Between 720 million and 635 million years ago, Earth may have experienced one of the most extreme climate episodes in its history. During this time, known as Snowball Earth, ice sheets are thought to have spread from the poles all the way to the tropics, possibly covering most of the planet’s oceans and continents.
Geologists know this because ancient rocks found at low latitudes carry unmistakable traces of glaciers—evidence that ice once existed in regions that are warm today.
Scientists have long believed that the freeze intensified because of the ice-albedo feedback, a process in which expanding ice reflects more sunlight back into space. The brighter the planet becomes, the less heat it absorbs, allowing ice to spread even further.
However, this explanation might not tell the whole story. A new modeling study suggests that salt left behind on sea ice could have made the planet even brighter and colder as global glaciation began.
“Our results suggest that salt precipitation may have played a role in shaping the early climate of Snowball Earth,” the study authors note.
Freezing oceans may have created a reflective salt crust
The mechanism begins with how seawater freezes. Ocean water contains dissolved salts, and when ice forms, most of these salts are pushed out of the crystal structure. Some of them remain trapped inside tiny pockets of concentrated salty liquid known as brine.
In extremely cold environments, this brine can eventually crystallize, leaving solid salt behind. The researchers propose that during a Snowball Earth phase, this process could have happened over vast regions of sea ice exposed to the atmosphere.
Another key process is sublimation, where ice turns directly into water vapor without melting first. Under the dry and frigid conditions expected on a Snowball Earth, large areas of ice may have gradually sublimated.
When that happened, the salt trapped within the ice would not disappear with it. Instead, it would remain on the surface as fine crystals forming a pale, reflective coating. This is because salt crystals can reflect sunlight efficiently, such deposits might have increased the planet’s overall brightness.
In climate science, the more sunlight reflected away from Earth, the less heat remains to warm the surface, encouraging even more ice formation.
To examine how important this effect might be, “we implement a feedback mechanism with proposed relevance for Snowball Earth in a simple climate model, a salt–albedo feedback,” the researchers from UiT (The Arctic University of Norway) note.
Results from the climate model
The simulations showed that once salt began accumulating on the ice surface, it amplified the cooling already taking place during the early stages of global glaciation.
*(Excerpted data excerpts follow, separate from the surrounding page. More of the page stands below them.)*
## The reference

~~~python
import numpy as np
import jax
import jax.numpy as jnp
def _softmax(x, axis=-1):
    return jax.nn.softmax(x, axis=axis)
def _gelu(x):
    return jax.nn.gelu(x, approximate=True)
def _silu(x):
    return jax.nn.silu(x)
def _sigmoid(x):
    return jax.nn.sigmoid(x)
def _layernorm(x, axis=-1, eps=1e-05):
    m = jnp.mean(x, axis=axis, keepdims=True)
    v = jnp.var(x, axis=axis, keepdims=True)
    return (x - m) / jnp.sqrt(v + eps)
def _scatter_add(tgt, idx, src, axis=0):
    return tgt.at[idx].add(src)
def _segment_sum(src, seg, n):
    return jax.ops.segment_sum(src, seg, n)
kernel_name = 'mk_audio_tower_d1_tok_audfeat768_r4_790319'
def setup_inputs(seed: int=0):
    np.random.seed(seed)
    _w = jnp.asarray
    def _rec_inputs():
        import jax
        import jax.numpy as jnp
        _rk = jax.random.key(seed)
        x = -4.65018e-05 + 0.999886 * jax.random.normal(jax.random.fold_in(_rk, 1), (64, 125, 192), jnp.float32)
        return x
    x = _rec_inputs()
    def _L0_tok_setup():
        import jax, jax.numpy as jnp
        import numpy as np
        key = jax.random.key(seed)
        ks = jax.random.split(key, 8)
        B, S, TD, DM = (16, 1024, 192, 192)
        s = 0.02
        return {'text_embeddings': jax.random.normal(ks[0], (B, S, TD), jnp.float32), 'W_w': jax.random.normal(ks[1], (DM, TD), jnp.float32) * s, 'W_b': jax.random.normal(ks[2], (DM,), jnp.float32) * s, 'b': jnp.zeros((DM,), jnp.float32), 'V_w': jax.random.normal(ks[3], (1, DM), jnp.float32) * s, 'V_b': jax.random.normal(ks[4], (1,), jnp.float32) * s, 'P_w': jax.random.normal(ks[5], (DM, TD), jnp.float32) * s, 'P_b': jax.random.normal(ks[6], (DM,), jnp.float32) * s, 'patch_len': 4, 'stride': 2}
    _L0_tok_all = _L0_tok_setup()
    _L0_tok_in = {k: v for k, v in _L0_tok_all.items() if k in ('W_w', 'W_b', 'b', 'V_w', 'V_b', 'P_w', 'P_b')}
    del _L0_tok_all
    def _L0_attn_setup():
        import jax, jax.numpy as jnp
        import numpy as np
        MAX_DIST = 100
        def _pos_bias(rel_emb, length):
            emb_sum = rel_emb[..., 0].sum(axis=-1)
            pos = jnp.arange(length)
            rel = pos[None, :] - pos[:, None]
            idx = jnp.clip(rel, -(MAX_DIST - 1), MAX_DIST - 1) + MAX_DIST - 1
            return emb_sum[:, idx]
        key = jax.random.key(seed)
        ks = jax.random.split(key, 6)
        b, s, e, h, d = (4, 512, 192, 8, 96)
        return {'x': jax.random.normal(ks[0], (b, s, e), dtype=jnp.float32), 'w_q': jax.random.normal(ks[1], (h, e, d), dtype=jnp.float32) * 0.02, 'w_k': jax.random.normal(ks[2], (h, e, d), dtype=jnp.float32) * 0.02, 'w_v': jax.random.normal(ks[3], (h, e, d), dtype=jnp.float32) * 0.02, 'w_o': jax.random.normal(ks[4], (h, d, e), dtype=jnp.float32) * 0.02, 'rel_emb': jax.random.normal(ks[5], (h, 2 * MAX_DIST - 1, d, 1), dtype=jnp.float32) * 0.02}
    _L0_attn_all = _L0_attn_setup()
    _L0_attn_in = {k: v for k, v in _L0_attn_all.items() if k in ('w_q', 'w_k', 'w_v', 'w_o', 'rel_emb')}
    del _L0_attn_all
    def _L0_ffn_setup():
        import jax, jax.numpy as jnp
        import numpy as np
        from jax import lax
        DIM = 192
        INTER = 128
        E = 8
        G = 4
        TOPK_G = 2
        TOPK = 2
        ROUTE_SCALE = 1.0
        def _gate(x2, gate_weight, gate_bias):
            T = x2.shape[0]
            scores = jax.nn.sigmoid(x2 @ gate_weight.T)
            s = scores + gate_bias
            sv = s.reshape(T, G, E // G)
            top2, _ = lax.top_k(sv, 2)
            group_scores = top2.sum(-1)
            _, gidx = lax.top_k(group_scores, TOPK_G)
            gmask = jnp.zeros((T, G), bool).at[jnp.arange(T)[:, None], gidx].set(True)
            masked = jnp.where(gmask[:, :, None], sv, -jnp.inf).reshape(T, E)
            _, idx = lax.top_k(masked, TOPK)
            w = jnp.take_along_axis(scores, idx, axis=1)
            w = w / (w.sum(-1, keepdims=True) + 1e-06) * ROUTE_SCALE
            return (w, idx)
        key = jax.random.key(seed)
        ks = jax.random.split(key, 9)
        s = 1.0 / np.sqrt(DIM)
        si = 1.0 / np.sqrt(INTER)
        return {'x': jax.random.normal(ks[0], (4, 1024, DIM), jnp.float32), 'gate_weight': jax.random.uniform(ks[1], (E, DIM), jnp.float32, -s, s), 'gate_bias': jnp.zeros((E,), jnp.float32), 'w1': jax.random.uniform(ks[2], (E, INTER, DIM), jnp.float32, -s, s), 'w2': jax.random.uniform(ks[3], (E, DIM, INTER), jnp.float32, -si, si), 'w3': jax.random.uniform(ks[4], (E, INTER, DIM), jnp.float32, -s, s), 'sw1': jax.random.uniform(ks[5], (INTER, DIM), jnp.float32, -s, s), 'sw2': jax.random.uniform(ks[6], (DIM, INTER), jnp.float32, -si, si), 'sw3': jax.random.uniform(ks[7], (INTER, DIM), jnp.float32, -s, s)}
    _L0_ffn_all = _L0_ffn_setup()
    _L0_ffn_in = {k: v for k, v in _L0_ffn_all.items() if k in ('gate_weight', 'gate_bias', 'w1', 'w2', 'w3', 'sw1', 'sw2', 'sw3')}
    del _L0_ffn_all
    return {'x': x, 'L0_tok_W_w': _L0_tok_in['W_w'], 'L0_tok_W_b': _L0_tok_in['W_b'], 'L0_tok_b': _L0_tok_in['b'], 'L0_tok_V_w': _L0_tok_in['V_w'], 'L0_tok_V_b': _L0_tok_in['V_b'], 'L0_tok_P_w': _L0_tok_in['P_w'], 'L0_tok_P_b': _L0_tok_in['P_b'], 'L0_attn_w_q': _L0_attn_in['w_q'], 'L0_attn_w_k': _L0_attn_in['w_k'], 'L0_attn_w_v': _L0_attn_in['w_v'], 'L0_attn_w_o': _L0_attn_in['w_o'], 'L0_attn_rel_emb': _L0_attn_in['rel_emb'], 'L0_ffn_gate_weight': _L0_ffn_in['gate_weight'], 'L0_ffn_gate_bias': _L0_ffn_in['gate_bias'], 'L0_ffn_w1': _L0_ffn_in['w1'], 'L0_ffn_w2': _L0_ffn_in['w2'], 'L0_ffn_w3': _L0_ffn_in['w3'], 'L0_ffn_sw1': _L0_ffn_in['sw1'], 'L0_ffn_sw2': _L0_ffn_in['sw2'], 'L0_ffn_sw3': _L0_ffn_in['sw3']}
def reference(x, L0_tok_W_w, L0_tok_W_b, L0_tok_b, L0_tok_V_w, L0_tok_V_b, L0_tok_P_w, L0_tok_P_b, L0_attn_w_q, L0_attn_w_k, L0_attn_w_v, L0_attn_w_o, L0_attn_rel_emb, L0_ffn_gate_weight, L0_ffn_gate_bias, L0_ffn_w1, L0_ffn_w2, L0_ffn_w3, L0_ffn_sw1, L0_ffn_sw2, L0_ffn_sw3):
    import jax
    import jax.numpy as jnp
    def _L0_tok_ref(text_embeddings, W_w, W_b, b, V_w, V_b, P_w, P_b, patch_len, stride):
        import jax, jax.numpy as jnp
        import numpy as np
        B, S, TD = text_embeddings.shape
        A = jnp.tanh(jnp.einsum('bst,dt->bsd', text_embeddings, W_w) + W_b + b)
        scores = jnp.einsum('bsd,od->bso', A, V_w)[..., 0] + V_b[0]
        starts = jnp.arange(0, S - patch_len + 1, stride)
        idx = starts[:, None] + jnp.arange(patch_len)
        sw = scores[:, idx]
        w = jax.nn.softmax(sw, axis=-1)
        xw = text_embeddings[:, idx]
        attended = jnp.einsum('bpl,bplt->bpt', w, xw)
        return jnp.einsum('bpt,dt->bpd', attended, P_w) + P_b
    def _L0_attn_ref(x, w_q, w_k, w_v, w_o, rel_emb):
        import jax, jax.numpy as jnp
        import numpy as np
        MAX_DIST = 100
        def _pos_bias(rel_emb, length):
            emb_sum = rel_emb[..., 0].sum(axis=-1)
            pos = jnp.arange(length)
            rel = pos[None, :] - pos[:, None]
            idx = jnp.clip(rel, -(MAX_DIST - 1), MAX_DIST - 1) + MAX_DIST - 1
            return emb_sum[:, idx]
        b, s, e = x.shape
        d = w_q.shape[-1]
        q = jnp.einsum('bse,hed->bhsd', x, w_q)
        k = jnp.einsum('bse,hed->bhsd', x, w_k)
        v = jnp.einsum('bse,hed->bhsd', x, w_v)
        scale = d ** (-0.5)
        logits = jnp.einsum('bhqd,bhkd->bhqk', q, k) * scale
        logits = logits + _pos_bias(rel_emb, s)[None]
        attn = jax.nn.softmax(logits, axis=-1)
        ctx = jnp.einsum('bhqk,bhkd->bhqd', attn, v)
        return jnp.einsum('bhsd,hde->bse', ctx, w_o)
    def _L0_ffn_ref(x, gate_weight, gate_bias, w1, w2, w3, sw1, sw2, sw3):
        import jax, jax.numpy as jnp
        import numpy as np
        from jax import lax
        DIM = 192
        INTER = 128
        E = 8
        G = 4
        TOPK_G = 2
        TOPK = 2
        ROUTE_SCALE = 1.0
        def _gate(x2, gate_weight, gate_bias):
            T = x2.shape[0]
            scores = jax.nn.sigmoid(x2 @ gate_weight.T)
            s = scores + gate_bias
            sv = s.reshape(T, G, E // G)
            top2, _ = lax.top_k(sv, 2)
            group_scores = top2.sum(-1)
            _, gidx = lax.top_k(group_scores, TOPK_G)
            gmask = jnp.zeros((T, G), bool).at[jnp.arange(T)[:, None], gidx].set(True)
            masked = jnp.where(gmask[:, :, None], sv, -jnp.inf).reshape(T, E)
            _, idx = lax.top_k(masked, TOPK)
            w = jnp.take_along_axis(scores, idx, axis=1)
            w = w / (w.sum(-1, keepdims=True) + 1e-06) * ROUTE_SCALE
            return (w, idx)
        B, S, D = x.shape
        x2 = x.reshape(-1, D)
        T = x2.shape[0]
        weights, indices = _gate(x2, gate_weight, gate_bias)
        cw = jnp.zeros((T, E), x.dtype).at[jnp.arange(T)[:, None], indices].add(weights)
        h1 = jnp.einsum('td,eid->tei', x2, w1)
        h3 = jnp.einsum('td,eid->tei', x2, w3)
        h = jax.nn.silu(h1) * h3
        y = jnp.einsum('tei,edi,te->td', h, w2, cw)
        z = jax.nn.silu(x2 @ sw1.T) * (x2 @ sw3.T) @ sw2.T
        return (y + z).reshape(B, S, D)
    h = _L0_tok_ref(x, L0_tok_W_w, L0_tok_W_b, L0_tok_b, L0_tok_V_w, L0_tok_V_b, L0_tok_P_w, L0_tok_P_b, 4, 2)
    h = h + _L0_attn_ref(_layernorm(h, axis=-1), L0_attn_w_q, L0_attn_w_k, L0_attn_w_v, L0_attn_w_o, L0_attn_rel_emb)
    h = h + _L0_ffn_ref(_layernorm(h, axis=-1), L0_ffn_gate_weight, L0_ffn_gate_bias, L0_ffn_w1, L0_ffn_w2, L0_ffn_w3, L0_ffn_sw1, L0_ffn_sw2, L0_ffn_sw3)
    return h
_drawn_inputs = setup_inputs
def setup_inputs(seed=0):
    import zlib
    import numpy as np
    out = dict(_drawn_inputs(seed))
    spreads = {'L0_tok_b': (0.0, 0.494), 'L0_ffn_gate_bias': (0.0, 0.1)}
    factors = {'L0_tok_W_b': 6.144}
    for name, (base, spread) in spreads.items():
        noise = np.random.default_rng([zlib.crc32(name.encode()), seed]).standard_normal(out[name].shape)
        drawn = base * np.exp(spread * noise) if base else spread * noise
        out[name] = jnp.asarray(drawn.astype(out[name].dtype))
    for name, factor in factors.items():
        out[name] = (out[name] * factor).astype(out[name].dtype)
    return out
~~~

In other words, the salt layer acted like an extra boost to the freezing process, helping push Earth toward a deeper frozen state.
The model also suggested that this salty surface could have made the planet more resistant to warming. Compared with simulations that only included traditional ice reflectivity, the version with salt deposits required much stronger warming before the frozen planet could begin to thaw.
“We have shown that a salt-albedo feedback introduces two coexisting Snowball Earth states in a simple climate model, one with a lag deposit of salt crystals and one without, where the former is significantly colder,” the study authors said.
The researchers also note that the colder state may better match geological evidence from the Neoproterozoic era, when Snowball Earth events are believed to have occurred.
Future studies using more detailed climate models will explore how these processes interact and whether the salt effect remains strong under more realistic conditions.
“Our results highlight salt precipitation as an important physical process that warrants further research in future modeling studies of Snowball Earth,” the study authors concluded.
The study is published in the journal Climate of the Past.